Exercise aim: Beginning with the first line of the data below, set down each line exactly through the line that contains "- The loop is".

Records provided:
************

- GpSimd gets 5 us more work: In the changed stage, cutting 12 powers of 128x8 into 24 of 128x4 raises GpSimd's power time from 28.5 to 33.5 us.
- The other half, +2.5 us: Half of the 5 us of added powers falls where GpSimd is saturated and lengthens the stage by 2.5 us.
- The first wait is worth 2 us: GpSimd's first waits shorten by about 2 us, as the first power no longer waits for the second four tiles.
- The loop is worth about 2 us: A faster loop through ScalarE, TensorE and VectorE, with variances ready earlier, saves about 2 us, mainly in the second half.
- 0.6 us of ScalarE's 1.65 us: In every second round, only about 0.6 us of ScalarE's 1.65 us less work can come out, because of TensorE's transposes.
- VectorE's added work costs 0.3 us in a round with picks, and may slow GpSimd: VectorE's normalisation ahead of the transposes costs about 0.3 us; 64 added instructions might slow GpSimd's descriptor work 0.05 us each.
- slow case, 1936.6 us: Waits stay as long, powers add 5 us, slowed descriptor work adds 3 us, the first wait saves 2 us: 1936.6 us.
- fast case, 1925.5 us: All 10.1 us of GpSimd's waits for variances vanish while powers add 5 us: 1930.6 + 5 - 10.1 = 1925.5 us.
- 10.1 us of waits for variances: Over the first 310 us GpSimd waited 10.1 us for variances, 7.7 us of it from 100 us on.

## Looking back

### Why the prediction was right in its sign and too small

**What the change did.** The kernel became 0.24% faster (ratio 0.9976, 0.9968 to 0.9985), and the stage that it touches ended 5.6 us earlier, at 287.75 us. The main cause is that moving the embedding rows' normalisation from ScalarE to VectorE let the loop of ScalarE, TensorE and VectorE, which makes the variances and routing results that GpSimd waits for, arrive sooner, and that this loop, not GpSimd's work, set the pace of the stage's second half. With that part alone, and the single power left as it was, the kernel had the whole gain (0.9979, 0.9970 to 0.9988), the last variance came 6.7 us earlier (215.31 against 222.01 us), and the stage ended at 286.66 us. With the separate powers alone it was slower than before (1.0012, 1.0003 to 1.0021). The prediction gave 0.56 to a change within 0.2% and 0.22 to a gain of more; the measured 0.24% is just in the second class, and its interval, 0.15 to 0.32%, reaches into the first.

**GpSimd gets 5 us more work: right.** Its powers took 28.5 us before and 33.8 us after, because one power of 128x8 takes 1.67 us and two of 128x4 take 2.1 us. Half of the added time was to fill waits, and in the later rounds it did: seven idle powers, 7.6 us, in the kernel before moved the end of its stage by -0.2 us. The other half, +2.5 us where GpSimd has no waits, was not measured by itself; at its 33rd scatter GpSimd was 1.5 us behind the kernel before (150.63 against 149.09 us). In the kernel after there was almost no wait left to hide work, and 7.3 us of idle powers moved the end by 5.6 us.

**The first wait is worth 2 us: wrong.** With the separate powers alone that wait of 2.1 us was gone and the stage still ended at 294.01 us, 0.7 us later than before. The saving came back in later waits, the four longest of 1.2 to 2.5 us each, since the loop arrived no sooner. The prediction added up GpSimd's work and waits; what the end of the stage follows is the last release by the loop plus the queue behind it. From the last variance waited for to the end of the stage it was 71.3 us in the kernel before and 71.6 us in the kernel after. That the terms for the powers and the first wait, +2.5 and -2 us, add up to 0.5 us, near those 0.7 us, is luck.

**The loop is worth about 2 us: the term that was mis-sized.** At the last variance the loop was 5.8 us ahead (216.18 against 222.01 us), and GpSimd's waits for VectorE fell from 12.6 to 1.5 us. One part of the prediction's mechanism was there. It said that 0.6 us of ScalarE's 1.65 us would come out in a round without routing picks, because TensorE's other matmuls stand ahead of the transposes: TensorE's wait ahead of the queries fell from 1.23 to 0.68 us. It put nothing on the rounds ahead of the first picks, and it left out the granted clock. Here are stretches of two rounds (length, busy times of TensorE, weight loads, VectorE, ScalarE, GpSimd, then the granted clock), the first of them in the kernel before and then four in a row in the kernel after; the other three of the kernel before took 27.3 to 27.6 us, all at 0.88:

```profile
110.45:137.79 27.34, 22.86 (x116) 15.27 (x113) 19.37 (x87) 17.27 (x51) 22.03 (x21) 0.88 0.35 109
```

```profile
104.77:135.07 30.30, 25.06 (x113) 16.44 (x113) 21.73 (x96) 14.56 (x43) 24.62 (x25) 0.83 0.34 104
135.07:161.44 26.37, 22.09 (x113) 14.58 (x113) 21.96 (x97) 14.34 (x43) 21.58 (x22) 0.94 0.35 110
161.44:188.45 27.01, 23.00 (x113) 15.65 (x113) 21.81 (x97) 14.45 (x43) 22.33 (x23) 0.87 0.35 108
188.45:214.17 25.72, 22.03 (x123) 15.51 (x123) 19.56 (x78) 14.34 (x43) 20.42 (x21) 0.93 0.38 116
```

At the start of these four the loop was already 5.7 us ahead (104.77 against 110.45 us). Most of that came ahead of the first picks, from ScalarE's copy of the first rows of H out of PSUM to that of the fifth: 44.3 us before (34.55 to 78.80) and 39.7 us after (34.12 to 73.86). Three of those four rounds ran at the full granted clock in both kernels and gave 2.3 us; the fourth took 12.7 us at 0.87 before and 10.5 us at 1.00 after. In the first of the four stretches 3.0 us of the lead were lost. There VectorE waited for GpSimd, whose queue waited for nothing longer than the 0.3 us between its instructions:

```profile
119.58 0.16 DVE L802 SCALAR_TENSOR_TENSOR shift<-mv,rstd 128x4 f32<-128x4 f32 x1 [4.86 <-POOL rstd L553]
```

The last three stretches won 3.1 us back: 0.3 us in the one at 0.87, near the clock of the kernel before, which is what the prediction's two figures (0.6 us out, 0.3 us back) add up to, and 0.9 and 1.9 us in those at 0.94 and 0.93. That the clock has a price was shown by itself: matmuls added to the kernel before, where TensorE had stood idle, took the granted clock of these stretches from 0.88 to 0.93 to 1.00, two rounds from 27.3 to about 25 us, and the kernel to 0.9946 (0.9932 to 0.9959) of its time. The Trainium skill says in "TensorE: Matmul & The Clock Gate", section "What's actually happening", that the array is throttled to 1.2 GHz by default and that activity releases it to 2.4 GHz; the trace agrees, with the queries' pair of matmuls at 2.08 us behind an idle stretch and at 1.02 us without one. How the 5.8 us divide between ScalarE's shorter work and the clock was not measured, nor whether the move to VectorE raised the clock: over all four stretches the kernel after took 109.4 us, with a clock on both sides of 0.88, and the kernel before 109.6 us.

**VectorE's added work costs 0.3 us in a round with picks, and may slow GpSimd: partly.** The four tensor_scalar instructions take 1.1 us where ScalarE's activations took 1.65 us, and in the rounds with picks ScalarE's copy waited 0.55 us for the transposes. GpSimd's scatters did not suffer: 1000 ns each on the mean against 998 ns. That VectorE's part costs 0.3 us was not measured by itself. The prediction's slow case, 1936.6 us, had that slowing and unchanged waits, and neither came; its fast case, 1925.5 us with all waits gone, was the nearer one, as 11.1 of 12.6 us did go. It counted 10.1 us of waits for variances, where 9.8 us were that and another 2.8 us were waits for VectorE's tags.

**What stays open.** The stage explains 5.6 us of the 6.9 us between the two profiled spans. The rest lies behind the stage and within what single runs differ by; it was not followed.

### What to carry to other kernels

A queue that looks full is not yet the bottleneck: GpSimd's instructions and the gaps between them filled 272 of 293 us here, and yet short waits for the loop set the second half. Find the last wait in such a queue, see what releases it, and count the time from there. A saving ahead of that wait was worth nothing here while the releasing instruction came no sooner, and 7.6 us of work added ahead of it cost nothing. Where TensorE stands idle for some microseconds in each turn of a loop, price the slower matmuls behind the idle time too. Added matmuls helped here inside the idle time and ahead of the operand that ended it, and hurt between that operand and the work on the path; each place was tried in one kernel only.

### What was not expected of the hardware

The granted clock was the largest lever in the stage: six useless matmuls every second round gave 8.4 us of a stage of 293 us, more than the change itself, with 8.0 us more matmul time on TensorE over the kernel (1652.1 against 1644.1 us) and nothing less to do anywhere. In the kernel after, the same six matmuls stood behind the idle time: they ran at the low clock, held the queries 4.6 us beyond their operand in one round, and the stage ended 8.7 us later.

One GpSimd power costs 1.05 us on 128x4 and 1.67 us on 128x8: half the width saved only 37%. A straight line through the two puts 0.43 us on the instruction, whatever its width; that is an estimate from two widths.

************

Reply:
- GpSimd gets 5 us more work: In the changed stage, cutting 12 powers of 128x8 into 24 of 128x4 raises GpSimd's power time from 28.5 to 33.5 us.
- The other half, +2.5 us: Half of the 5 us of added powers falls where GpSimd is saturated and lengthens the stage by 2.5 us.
- The first wait is worth 2 us: GpSimd's first waits shorten by about 2 us, as the first power no longer waits for the second four tiles.
- The loop is worth about 2 us: A faster loop through ScalarE, TensorE and VectorE, with variances ready earlier, saves about 2 us, mainly in the second half.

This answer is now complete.